◆ **EXERCISE DIRECTIONS**: Nothing but the lines from the one containing "- The Trainium" through the end of the data should be output, each reproduced exactly.
DATA SECTION below:
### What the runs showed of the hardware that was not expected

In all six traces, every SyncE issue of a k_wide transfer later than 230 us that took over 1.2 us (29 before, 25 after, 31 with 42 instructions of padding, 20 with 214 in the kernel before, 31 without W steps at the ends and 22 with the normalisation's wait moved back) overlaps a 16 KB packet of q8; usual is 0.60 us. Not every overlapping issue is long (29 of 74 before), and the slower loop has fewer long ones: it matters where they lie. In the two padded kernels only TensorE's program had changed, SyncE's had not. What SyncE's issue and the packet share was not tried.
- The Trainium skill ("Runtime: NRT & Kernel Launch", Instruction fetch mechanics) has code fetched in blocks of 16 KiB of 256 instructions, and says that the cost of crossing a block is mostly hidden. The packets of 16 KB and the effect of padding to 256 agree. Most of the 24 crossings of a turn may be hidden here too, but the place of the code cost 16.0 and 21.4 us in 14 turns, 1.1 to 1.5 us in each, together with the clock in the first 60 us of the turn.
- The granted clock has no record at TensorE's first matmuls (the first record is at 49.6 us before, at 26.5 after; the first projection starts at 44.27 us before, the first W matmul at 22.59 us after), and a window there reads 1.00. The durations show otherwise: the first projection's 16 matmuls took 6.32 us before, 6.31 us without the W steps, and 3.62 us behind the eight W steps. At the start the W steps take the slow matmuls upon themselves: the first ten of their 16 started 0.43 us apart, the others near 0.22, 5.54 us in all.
End of DATA SECTION.
◆ **THE COMPLETED TASK**:
- The Trainium skill ("Runtime: NRT & Kernel Launch", Instruction fetch mechanics) has code fetched in blocks of 16 KiB of 256 instructions, and says that the cost of crossing a block is mostly hidden. The packets of 16 KB and the effect of padding to 256 agree. Most of the 24 crossings of a turn may be hidden here too, but the place of the code cost 16.0 and 21.4 us in 14 turns, 1.1 to 1.5 us in each, together with the clock in the first 60 us of the turn.
- The granted clock has no record at TensorE's first matmuls (the first record is at 49.6 us before, at 26.5 after; the first projection starts at 44.27 us before, the first W matmul at 22.59 us after), and a window there reads 1.00. The durations show otherwise: the first projection's 16 matmuls took 6.32 us before, 6.31 us without the W steps, and 3.62 us behind the eight W steps. At the start the W steps take the slow matmuls upon themselves: the first ten of their 16 started 0.43 us apart, the others near 0.22, 5.54 us in all.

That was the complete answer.